### Entries provided
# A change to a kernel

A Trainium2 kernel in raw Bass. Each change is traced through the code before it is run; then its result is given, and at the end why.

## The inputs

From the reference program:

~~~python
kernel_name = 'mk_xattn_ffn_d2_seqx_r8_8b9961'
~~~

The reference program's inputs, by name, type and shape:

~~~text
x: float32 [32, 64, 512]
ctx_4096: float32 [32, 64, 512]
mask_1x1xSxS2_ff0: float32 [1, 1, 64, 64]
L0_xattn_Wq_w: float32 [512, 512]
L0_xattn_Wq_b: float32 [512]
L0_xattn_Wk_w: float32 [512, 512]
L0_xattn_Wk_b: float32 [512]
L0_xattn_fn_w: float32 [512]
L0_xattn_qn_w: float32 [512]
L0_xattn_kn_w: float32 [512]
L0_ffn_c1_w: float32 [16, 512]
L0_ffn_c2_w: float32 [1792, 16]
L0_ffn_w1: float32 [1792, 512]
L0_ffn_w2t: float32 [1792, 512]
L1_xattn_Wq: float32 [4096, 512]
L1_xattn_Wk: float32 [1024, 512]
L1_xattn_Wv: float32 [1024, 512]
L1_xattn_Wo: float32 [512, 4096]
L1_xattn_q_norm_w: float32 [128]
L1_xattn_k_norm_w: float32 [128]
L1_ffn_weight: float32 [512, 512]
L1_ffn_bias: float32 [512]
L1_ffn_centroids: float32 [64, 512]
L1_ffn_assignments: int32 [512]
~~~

### Exercise requirements
Reproduce exactly the line containing "ctx_4096: float32 [32, 64, 512]" and all lines after it through the end of the listing above; leave out every earlier line.

### Task result
ctx_4096: float32 [32, 64, 512]
mask_1x1xSxS2_ff0: float32 [1, 1, 64, 64]
L0_xattn_Wq_w: float32 [512, 512]
L0_xattn_Wq_b: float32 [512]
L0_xattn_Wk_w: float32 [512, 512]
L0_xattn_Wk_b: float32 [512]
L0_xattn_fn_w: float32 [512]
L0_xattn_qn_w: float32 [512]
L0_xattn_kn_w: float32 [512]
L0_ffn_c1_w: float32 [16, 512]
L0_ffn_c2_w: float32 [1792, 16]
L0_ffn_w1: float32 [1792, 512]
L0_ffn_w2t: float32 [1792, 512]
L1_xattn_Wq: float32 [4096, 512]
L1_xattn_Wk: float32 [1024, 512]
L1_xattn_Wv: float32 [1024, 512]
L1_xattn_Wo: float32 [512, 4096]
L1_xattn_q_norm_w: float32 [128]
L1_xattn_k_norm_w: float32 [128]
L1_ffn_weight: float32 [512, 512]
L1_ffn_bias: float32 [512]
L1_ffn_centroids: float32 [64, 512]
L1_ffn_assignments: int32 [512]
~~~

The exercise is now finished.